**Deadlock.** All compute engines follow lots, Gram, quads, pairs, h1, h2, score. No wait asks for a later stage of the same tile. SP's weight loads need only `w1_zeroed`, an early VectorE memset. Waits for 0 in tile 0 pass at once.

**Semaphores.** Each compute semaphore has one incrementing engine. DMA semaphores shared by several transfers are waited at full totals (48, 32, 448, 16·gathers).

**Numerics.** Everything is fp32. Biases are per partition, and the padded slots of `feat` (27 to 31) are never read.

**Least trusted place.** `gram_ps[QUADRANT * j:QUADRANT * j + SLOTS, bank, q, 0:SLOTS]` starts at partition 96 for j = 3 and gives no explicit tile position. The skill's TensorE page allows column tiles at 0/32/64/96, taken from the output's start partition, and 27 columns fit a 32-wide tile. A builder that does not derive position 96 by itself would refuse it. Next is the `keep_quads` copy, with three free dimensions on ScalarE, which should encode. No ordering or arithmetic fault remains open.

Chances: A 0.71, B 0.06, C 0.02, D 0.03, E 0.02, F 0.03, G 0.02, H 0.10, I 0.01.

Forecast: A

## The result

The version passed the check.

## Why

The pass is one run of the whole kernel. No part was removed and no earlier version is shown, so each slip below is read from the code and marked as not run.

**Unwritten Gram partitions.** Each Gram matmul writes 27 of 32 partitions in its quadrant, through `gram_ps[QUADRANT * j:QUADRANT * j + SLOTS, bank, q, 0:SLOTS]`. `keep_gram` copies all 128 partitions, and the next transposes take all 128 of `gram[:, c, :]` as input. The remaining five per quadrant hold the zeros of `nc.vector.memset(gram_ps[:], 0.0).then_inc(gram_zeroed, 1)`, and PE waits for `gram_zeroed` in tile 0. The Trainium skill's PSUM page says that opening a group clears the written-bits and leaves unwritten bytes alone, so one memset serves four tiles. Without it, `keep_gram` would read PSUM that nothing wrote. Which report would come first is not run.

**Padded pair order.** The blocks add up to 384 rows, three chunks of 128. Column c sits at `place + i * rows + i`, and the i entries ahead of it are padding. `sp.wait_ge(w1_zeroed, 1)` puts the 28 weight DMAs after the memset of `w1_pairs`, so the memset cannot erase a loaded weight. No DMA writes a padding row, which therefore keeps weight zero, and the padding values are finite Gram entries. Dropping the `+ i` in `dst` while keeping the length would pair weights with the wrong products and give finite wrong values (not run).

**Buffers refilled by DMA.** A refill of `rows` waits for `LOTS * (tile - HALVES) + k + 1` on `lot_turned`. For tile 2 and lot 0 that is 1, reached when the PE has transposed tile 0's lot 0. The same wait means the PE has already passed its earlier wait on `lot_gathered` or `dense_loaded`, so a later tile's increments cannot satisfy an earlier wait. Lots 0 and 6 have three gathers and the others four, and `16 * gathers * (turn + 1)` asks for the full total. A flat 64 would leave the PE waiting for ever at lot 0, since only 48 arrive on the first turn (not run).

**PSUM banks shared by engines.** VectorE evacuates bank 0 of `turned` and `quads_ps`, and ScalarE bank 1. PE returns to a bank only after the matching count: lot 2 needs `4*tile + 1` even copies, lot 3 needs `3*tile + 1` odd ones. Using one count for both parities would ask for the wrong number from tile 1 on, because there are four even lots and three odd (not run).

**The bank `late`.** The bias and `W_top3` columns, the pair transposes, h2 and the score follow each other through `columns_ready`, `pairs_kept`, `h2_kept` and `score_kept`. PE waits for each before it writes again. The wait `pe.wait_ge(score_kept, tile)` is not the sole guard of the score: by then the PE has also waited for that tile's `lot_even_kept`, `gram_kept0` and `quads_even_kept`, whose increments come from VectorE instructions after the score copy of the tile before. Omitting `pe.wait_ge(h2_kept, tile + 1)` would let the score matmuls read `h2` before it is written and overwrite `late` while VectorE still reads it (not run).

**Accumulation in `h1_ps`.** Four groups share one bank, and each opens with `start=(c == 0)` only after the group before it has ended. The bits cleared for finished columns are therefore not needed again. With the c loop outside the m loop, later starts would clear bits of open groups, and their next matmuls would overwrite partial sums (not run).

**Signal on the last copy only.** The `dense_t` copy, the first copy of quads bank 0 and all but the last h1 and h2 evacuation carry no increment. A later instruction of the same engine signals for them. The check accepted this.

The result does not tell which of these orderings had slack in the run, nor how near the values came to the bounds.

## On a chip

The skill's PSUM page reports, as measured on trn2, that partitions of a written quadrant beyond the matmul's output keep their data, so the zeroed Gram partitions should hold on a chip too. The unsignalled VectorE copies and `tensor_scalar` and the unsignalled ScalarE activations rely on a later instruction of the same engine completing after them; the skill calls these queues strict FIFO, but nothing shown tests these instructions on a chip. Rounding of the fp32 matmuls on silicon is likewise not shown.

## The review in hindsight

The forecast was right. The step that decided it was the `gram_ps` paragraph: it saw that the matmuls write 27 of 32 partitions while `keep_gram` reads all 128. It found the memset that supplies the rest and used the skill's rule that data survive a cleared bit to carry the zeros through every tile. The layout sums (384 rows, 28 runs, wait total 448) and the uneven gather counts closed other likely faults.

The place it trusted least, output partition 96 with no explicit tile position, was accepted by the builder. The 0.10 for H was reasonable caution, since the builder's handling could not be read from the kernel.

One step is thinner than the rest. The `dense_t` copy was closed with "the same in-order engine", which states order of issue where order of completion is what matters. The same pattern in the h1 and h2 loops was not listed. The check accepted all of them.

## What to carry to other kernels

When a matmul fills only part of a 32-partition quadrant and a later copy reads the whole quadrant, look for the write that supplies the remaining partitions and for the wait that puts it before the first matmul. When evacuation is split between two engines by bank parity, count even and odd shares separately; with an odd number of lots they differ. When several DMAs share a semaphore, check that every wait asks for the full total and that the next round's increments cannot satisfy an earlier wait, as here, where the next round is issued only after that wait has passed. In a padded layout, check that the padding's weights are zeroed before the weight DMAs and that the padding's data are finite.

::::::::

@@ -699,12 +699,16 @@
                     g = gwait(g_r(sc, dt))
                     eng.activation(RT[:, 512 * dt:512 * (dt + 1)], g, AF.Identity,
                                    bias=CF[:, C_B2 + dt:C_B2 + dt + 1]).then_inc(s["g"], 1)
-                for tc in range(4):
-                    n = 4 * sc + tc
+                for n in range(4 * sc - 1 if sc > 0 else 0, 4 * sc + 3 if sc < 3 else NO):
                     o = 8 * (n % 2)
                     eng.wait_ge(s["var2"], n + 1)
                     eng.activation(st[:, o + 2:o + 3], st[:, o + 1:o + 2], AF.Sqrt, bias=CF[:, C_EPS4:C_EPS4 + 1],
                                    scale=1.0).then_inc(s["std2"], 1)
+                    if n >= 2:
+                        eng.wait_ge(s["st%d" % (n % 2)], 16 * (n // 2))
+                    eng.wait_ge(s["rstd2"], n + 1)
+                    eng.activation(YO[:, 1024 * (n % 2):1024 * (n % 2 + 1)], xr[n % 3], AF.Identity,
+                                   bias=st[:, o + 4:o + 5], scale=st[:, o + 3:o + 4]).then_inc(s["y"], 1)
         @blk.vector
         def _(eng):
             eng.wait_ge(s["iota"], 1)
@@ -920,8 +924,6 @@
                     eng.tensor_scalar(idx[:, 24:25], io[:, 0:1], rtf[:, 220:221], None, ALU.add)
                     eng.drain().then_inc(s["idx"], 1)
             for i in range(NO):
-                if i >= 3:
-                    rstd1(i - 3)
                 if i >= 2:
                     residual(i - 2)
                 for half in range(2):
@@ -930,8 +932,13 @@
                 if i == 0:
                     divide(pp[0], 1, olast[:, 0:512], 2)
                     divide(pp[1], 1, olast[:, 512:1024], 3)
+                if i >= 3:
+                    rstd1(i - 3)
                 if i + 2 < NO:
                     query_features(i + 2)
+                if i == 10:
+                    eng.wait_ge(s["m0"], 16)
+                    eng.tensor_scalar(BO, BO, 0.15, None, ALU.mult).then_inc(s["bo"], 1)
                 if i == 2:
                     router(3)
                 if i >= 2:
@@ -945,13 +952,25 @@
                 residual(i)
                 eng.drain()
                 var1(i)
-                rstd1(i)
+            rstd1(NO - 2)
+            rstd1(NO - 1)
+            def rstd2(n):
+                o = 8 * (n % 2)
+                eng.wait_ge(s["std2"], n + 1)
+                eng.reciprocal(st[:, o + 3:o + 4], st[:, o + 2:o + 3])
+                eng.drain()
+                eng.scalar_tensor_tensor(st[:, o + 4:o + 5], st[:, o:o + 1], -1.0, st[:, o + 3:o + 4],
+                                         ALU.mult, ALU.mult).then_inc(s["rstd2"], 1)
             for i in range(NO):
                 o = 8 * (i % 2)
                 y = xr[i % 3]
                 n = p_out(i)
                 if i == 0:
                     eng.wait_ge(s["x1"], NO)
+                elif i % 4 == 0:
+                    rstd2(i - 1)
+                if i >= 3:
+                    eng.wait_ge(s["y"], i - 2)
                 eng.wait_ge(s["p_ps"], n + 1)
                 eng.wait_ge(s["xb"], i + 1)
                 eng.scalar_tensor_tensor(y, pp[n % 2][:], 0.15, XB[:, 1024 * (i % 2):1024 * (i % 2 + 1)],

::::::::

# Task description
Starting with the line with "for half in" above and going on through the line with "-945,13 +952,25 @@", transcribe every line exactly, both ends included, and add nothing.

# Task result
                 for half in range(2):
@@ -930,8 +932,13 @@
                 if i == 0:
                     divide(pp[0], 1, olast[:, 0:512], 2)
                     divide(pp[1], 1, olast[:, 512:1024], 3)
+                if i >= 3:
+                    rstd1(i - 3)
                 if i + 2 < NO:
                     query_features(i + 2)
+                if i == 10:
+                    eng.wait_ge(s["m0"], 16)
+                    eng.tensor_scalar(BO, BO, 0.15, None, ALU.mult).then_inc(s["bo"], 1)
                 if i == 2:
                     router(3)
                 if i >= 2:
@@ -945,13 +952,25 @@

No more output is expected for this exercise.